Она суетится, немного нервничает и всё время говорит. Я отвечаю:
– Зачем мне это? Всё равно скоро выйду. Она снова напряглась.
– Не спеши, отлёживайся вволю, здесь неплохо.
– Да, здесь хорошо.
– И не жарко. Вентиляция вон крутится.
– Да, всё хорошо, правда.
– Врач сказал, что ещё неделю здесь проторчишь, а потом переведут…
Тут она вдруг замолчала.
– Куда… переведут? – спрашиваю.
– Ой, ну врачи тебе сами скажут. Я только с чьих-то слов про всё это знаю…
– Про что знаешь?
Меня настораживает смутное выражение её, словно беглых, фальшивых каких-то, прозрачных глаз – она старается не смотреть на меня прямо, и говорит необычно, всё время как будто юлит.
– Ой, да ничего я не знаю.
– Но ты же сказала!
– Я ничего не говорила. Вечно ты выдумываешь!
– Ладно. Тогда привези мне, пожалуйста, бельё. Жёлтый пакет в чемодане. А чемодан под кроватью. И ещё два томика Лермонтова – в моей тумбочке две такие синие книжечки. Небольшие такие… Ну, ты найдёшь. И ещё «Дневник Печорина».
– Это книга?
– Нет, не книга, это самоделка. Просто отдельно сшиты листы из книги.
– Так его уже нет.
– Кого… нет?
– Твоего Печорина.
– Куда же он подевался, а?
– Утопили.
– Я не прошу тебя пересказывать сюжет, где моя книжка? – уже сержусь я.
– Я ж говорю – утопили.
– Кто утопил?
– Пацаны утопили.
– Как это?
– А в тот как раз день, когда ты и… фигакнулась. Я зашла в Голубятню – прибрать, а там Мамочка вовсю шурует. Спрашиваю – что ищешь. Он говорит – книжку.
– И ты не погнала его?
– Откуда я знаю, может, ты сама и разрешила. Я же не могу вмешиваться в воспитательный процесс. У меня другие функции.
– И что дальше?
– А дальше вот что, если ты про Печорина. Сижу я на пляже…
– И тут он плывёт. Хватит уже размазню разводить, говори конкретно – где книжка? Или я подумаю, что ты что-то скрываешь, – говорю со смешком.
– Ладно, конкретно идут Мамочка, Огурец и Ханурик. И Ханурик у Мамочки спрашивает: «Интересная книжка?»
– И ты сразу поняла, что это о Печорине.
– Нет, Мамочка Печорина в руке несёт.
– Тогда ладно.
– Прохладно…
– Ну, так что? Говори же!
Я уже начинаю терять терпение.
– Мамочка молчит, а говорит Огурец, он же умный, газеты читает. Вот он и говорит: «А это как мужики с бабами на курорте гуляли». Тут Ханурик сразу книжку у Мамочки хвать из рук и побежал. Мамочка за ним. Кричит – это Оль Николаевны. А Ханурик орёт: «Брехня, это ты в библиотеке спёр!» И в море кинул, потому что Мамочка его уже почти поймал. Пока они дрались, Печорин и утонул. Он же плавать не умеет.

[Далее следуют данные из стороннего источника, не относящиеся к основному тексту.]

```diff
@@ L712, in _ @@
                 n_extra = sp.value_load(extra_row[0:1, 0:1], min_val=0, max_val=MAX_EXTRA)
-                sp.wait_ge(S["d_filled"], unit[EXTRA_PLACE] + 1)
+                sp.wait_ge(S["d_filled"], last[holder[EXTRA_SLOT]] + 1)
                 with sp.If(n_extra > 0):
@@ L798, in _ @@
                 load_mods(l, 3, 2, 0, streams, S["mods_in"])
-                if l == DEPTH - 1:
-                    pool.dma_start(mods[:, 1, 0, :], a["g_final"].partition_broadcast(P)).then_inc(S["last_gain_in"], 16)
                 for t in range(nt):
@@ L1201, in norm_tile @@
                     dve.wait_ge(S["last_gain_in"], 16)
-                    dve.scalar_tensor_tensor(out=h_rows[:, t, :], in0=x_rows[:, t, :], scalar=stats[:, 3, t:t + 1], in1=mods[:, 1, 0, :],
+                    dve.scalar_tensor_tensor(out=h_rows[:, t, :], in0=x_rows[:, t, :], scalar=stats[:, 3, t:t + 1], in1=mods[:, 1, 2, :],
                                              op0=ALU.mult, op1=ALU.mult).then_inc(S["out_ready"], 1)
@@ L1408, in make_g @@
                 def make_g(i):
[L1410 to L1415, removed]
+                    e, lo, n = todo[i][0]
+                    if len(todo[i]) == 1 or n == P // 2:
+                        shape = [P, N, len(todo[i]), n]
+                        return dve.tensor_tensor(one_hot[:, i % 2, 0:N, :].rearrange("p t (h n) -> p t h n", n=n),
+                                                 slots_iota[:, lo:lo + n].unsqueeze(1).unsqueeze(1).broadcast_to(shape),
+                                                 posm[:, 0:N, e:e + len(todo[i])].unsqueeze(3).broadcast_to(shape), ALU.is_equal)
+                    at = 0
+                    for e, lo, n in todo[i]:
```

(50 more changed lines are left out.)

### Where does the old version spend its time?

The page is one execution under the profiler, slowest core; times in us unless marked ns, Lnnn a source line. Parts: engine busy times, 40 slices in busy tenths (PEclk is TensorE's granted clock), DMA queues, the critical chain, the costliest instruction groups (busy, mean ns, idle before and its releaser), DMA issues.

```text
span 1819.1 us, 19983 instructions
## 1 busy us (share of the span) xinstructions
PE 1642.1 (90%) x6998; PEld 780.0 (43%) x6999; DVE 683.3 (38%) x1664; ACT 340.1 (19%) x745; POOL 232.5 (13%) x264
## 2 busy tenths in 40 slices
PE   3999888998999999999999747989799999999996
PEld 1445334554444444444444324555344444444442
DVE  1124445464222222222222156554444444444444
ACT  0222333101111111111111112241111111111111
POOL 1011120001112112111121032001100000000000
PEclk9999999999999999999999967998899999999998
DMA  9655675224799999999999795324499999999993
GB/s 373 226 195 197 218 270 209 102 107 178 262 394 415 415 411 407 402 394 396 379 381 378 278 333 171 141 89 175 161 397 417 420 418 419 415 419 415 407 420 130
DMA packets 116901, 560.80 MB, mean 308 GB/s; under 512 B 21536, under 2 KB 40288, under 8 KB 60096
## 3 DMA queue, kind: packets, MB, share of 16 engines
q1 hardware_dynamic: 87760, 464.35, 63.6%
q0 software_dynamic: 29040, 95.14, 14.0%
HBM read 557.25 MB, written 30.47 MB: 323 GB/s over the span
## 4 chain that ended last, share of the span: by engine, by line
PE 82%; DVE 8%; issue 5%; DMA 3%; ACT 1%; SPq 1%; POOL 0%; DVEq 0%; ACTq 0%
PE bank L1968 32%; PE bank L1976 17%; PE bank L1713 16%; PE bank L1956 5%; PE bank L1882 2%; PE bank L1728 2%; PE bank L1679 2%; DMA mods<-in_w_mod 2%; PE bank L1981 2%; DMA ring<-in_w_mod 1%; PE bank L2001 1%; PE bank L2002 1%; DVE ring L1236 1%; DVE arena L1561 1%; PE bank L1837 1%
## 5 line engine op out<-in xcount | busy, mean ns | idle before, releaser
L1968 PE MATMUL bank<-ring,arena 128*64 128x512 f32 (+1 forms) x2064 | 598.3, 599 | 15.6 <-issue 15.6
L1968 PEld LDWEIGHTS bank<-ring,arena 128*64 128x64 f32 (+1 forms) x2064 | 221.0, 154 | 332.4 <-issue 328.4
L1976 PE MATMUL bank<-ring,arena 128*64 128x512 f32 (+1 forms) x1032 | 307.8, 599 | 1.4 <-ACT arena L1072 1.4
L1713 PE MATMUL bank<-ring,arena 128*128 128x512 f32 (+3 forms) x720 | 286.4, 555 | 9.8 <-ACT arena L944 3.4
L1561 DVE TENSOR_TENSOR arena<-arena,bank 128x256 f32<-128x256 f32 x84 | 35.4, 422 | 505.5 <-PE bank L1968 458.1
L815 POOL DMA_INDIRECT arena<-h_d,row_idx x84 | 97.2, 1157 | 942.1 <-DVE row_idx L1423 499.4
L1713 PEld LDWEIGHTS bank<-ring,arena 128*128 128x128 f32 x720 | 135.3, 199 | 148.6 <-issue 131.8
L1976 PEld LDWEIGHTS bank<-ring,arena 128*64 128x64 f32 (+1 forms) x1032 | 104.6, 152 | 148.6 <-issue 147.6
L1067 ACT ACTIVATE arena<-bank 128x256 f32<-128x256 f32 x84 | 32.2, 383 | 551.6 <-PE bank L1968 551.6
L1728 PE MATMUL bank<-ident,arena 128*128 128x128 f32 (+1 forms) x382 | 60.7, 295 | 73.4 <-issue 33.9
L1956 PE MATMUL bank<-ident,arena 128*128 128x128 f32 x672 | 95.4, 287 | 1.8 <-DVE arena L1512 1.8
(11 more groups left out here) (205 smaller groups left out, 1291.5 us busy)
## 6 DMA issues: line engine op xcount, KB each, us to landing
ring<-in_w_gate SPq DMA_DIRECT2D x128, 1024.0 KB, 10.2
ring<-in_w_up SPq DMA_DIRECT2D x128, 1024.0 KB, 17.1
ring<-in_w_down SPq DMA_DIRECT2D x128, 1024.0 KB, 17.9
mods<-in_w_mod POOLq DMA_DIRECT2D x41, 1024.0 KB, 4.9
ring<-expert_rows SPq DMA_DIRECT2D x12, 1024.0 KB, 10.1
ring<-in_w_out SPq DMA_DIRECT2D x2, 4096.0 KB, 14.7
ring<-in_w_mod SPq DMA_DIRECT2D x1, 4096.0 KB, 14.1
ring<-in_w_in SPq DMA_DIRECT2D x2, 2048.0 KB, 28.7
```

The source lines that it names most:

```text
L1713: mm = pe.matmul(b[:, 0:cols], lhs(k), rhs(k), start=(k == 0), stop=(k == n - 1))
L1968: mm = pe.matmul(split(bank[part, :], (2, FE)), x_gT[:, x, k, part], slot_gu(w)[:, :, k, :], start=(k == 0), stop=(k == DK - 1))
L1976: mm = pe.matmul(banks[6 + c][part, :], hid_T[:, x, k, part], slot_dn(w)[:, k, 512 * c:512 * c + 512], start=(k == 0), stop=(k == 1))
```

Медсестра засмеялась, а я разозлилась ещё больше.
– Кто плавать не умеет?
– А твой Печорин. Он же без обложки, бумага тонкая, сразу намокла, и…
Фу ты! А то меня аж оторопь взяла – такие глубины литературных познаний…

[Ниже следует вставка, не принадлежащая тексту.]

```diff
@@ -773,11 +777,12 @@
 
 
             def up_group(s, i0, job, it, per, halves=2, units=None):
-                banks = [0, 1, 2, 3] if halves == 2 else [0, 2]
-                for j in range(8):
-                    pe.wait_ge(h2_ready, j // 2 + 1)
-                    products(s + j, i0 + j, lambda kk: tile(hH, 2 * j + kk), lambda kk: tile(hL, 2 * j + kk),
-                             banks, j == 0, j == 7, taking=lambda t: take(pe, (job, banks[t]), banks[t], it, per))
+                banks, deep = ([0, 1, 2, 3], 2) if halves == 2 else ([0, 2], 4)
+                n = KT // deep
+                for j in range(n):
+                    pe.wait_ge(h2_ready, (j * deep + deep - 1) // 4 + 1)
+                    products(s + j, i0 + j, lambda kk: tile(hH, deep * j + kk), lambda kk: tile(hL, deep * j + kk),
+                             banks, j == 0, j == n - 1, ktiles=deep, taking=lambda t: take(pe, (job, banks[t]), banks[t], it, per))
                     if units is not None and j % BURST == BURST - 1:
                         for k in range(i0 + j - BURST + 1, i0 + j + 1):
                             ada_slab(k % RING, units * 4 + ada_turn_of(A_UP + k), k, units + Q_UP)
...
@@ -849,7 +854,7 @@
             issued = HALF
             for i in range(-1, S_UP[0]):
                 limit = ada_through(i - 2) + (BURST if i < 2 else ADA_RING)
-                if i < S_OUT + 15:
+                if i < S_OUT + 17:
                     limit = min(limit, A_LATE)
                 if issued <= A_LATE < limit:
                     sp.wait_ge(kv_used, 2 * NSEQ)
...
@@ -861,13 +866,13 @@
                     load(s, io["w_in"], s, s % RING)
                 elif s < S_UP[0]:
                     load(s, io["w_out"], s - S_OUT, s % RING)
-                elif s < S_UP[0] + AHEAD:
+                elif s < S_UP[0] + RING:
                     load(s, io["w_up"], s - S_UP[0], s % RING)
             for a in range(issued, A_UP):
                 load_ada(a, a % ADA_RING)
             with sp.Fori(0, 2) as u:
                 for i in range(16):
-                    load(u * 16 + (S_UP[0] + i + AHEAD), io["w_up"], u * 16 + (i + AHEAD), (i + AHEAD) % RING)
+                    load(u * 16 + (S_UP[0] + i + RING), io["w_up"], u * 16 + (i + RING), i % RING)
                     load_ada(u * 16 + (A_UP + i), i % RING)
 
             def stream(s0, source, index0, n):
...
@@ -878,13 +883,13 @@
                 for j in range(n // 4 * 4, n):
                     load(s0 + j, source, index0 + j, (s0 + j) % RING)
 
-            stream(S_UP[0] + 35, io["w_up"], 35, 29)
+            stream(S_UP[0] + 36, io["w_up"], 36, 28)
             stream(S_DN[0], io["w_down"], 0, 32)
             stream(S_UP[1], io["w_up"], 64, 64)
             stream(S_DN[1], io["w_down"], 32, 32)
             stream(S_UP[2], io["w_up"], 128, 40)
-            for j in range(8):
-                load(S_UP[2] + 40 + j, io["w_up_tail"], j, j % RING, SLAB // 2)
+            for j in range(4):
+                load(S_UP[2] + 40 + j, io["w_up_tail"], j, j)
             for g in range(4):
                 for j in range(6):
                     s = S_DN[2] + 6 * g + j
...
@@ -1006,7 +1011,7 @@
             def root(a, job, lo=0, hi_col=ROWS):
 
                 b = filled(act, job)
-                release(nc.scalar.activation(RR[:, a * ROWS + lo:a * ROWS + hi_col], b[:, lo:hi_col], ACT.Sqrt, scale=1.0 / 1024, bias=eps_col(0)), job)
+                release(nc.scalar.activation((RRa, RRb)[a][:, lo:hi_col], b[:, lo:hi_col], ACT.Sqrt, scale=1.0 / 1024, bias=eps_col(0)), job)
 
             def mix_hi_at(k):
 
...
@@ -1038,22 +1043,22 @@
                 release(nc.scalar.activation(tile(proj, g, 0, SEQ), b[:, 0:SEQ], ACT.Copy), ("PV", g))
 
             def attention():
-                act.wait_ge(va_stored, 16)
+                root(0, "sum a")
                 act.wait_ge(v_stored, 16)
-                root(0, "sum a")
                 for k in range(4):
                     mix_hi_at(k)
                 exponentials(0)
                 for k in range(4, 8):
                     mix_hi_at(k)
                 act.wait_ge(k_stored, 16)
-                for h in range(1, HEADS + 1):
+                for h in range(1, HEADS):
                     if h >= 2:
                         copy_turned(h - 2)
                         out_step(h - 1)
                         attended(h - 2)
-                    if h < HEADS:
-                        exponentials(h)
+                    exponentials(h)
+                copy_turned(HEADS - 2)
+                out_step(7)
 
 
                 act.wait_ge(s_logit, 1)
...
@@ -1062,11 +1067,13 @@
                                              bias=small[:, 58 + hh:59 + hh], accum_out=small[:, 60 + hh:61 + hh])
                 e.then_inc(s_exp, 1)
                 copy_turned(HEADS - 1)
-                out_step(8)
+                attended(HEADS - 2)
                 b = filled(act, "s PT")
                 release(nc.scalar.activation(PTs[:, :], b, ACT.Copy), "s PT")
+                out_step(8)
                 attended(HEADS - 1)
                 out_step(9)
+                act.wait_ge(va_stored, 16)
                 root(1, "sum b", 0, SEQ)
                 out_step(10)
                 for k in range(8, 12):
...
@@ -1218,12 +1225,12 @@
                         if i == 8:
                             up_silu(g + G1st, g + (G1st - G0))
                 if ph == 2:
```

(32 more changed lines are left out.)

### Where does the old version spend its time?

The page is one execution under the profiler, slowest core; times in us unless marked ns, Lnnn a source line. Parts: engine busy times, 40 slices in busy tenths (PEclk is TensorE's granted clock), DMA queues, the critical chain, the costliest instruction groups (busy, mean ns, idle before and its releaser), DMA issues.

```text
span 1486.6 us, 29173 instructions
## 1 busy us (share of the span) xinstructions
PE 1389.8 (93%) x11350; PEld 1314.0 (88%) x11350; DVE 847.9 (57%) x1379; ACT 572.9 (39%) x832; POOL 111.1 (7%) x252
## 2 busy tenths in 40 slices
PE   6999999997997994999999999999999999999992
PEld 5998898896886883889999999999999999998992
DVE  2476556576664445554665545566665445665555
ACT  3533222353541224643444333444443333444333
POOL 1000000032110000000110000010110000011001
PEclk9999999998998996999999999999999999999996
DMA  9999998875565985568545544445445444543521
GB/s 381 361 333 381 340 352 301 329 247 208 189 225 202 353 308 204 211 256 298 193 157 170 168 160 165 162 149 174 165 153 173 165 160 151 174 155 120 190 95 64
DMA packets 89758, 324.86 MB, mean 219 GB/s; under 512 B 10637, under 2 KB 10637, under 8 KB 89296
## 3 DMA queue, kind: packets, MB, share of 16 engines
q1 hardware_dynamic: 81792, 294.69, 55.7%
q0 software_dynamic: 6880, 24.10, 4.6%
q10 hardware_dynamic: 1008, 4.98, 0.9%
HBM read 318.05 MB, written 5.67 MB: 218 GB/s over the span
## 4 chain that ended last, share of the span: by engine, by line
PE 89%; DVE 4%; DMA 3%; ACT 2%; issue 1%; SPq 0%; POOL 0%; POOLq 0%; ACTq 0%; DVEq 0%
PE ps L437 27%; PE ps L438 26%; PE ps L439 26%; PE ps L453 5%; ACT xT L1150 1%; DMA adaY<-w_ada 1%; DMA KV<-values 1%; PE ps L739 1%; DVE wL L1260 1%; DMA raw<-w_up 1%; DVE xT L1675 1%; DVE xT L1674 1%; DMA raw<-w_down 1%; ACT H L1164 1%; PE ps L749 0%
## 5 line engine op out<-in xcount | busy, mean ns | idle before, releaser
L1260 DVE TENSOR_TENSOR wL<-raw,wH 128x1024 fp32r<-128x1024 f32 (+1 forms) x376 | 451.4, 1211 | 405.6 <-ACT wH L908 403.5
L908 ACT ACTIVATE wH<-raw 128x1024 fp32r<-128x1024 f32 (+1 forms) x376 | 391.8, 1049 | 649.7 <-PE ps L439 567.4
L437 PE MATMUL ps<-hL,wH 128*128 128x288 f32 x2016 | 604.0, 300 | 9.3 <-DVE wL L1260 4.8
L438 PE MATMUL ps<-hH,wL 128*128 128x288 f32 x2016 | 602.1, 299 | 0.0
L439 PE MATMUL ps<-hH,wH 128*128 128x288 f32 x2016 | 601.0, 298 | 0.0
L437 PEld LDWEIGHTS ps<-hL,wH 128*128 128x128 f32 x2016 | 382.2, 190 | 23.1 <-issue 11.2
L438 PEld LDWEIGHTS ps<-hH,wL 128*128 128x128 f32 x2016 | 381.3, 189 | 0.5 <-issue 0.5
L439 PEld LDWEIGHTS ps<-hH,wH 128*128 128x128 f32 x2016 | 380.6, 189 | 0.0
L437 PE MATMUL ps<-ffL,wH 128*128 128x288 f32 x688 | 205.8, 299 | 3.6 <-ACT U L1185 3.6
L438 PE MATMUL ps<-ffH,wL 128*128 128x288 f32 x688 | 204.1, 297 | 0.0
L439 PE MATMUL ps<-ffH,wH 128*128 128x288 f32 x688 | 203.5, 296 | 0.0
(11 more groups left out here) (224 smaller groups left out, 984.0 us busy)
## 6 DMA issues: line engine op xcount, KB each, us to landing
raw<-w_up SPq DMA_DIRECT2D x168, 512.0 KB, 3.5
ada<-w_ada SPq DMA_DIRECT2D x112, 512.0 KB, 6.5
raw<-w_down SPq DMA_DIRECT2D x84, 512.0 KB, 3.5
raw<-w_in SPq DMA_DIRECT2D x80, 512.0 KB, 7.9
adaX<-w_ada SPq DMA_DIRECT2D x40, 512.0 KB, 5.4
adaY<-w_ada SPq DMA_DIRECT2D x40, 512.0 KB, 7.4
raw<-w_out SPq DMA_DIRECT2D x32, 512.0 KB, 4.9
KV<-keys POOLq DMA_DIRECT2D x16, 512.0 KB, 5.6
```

Она что-то искала в сумке, нашла, наконец, поставила на тумбочку.
– Вот ещё банка шпрот. Хочешь?
– Нет, спасибо.
– И ты туда же. А то уже мода такая пошла – от солнышка трофировать.
– Да ты что? – засмеялась я.
– Я серьёзно.
– И я серьёзно.
– В журнале читала, что человек может вообще не есть, только всё время, как трава, на солнце должен находиться.